Sunday, July 8, 2012

Common Causes that Lead to Company Insolvency

One hears of incidents of company insolvency all the time. And if you have a business of your own, you need to understand the initial signs of company insolvency so that you can change course at the right time. It is also pertinent that you understand the various factors that lead to company insolvency so that you can avoid falling into those traps.

The first thing that you need to access is whether the business you are in is viable or not. While you may have made grand plans on paper, it is a good idea to review these business plans once you have been in the business for some time. This is a reality check that will give you a more practical view of the results that you have been able to achieve. At this stage, you can ensure that you steer clear of company insolvency if you have not gotten involved in too much debt already.

The other reason why people face company insolvency is when they invest too much capital into areas without really being sure of the kind of returns that it will yield. With a lot of capital already sunk in, exit becomes even tougher. It is common to see people continue to spend dollars behind an enterprise that has been set up because the idea of acknowledging failure is too much.

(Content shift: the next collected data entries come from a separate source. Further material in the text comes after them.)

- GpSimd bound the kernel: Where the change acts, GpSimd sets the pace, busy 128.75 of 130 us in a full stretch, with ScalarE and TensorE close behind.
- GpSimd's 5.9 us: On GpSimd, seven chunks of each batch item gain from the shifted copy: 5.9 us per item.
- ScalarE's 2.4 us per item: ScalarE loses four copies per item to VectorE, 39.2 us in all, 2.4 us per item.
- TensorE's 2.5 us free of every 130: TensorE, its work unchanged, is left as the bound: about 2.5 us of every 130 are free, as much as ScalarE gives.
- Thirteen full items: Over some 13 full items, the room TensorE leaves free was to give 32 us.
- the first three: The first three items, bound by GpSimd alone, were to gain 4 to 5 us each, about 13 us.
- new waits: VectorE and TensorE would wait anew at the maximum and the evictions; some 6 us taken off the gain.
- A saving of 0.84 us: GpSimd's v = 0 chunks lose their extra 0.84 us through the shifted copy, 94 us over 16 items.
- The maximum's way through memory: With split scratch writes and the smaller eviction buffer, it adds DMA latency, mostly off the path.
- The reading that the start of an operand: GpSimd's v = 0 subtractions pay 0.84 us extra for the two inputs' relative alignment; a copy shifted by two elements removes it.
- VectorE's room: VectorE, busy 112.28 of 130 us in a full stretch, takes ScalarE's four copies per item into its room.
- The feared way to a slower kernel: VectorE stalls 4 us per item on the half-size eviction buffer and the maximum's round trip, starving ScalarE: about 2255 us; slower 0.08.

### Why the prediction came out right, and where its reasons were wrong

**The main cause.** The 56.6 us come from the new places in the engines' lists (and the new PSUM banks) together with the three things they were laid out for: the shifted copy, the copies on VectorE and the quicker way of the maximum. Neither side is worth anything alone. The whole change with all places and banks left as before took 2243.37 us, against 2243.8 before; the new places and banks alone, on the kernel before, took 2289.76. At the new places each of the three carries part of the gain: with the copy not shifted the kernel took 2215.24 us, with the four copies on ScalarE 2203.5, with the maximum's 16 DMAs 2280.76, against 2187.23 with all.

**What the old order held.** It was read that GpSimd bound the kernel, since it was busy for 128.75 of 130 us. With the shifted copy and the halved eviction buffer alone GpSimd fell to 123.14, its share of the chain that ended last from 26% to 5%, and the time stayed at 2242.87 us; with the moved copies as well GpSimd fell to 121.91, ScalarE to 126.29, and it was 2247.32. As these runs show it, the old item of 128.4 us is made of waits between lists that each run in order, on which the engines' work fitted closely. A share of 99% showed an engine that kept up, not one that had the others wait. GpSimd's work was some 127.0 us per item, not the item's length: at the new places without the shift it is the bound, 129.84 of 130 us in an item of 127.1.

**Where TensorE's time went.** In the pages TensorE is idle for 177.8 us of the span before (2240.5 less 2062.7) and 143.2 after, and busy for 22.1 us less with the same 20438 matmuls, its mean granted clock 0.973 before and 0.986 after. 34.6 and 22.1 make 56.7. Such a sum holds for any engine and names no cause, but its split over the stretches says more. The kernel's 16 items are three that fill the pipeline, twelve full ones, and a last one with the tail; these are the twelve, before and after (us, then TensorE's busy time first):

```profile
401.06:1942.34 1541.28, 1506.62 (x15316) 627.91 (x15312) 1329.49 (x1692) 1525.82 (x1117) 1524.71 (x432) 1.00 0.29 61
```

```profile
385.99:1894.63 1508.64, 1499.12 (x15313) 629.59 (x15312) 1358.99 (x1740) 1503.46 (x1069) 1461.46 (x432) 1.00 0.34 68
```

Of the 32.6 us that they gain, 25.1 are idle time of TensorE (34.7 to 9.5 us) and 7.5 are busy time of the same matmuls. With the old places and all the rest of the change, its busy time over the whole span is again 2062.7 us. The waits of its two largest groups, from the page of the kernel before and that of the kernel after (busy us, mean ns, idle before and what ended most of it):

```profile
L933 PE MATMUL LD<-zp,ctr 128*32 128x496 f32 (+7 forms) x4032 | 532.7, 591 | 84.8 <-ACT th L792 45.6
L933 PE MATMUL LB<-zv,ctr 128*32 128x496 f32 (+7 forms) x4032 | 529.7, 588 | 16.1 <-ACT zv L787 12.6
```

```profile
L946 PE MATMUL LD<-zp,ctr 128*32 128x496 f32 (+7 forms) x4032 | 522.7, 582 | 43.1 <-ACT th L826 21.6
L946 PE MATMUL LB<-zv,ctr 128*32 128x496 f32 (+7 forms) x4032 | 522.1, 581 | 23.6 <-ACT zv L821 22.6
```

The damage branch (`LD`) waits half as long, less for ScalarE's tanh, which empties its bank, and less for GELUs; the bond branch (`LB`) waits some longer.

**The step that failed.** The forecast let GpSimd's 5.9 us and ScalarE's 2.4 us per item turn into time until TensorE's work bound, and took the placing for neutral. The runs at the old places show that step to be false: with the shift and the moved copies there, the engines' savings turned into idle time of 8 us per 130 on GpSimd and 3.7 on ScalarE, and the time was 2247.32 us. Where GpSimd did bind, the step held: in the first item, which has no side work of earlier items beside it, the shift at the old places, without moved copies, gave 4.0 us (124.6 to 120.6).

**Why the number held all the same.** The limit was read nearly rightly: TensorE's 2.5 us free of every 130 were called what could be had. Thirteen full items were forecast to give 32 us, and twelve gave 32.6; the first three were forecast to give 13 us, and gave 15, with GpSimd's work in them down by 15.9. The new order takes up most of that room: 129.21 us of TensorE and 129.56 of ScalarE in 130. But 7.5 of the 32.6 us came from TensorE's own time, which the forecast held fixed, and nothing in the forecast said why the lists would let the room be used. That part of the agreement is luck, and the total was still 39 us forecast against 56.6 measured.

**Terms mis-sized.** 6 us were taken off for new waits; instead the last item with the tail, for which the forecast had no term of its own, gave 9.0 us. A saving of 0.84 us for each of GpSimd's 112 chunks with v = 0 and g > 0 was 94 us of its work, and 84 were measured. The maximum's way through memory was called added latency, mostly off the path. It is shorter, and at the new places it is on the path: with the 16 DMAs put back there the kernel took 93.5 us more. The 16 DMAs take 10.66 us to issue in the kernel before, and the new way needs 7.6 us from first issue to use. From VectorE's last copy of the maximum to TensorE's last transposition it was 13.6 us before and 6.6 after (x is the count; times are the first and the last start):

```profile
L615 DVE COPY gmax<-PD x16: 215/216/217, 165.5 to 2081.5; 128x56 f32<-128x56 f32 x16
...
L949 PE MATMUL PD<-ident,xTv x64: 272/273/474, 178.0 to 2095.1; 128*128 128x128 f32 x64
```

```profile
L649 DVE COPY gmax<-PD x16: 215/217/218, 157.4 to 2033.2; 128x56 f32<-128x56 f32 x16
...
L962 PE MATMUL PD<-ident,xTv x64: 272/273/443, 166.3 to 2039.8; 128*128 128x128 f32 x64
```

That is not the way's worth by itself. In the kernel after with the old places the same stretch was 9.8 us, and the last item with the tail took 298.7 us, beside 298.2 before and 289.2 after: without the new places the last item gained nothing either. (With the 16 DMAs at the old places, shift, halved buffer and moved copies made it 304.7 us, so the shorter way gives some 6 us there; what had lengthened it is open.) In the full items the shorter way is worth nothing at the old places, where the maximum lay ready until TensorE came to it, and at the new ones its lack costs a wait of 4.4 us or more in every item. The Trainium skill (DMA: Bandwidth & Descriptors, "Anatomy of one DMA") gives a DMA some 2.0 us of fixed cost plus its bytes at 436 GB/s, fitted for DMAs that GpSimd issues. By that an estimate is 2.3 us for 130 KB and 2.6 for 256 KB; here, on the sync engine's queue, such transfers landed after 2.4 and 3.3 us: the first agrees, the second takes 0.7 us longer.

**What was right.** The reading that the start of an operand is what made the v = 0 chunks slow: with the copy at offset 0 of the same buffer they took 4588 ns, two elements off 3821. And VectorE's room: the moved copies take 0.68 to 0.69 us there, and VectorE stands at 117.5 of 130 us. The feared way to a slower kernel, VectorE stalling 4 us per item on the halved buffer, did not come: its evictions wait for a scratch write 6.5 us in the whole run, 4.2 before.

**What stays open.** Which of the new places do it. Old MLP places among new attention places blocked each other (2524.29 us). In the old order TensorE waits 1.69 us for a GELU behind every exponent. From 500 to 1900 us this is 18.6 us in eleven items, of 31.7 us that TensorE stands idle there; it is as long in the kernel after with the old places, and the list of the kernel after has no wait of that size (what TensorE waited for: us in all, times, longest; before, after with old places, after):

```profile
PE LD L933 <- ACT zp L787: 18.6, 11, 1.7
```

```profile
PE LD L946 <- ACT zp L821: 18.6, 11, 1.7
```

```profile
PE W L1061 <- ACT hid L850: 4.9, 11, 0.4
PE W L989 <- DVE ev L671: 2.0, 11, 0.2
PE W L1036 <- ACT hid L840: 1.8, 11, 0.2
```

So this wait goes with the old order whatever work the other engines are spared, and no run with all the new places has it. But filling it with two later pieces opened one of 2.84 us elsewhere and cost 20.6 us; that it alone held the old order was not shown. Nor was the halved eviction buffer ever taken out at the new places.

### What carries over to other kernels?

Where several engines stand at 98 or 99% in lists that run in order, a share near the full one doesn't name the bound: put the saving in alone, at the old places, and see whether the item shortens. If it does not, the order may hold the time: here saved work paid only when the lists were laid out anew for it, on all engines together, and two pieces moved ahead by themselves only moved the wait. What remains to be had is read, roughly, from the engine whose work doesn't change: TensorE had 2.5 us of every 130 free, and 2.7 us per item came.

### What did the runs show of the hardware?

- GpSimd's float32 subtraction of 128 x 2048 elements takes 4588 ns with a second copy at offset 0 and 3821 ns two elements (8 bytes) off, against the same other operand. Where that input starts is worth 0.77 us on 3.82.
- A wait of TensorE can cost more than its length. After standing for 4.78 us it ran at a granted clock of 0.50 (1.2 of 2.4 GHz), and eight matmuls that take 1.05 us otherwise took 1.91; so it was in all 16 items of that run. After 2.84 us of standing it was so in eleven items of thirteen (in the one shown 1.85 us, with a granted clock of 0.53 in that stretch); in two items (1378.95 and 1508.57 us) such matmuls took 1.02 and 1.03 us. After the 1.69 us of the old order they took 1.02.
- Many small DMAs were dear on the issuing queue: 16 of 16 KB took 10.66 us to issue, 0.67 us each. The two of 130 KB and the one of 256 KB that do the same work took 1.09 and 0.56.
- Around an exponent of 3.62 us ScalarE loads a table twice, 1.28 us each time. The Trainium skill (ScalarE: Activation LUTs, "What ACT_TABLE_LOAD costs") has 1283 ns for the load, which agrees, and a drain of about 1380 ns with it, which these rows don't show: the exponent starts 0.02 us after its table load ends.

It is pertinent that you do not mistake short term cash flow issues as company insolvency. Almost all businesses need to take some kind of short term business loans in order to arrange for higher levels of inventory for peak times.

How Can You Qualify for Short Term Finance?

Unless you are managing a large business that has deep pockets that it can reach into during cash flow crisis, you are likely to need short term finance for your business at some time or another. Short term finance is used by many businesses to tide over periods of time when there is a cash deficit due to pending payments from customers or when one needs to stock up inventory for high traffic times like the holidays.

If you want to apply for short term finance you will need to supply all financial information of your business to the lender. This is necessary irrespective of whether you are taking the short term finance from a bank, a credit union or a mutual bank. Even a private lender will want to see specifics of your business accounting if he is providing short term finance for your company.

The main aspects and documentation that the lender is interested in is likely to be a cash flow report that explains the manner in which your customers pay. The time lag will also be taken into account in order to assess whether your business shall be able to repay the amount easily.

In case the business accounts are insufficient for short term finance you may be asked for some collateral to be offered for the short term finance. The collateral can be in the form of any asset that you may have like real estate, fixed deposits or more.

If you are opting for short term finance for a start-up you may have to share detailed business plans and sell the concept of the business that you are entering.

Sunday, June 3, 2012

Signs That You Are Headed for Business Insolvency

Look out for these signs of business insolvency in order to identify the impending situation as early as possible.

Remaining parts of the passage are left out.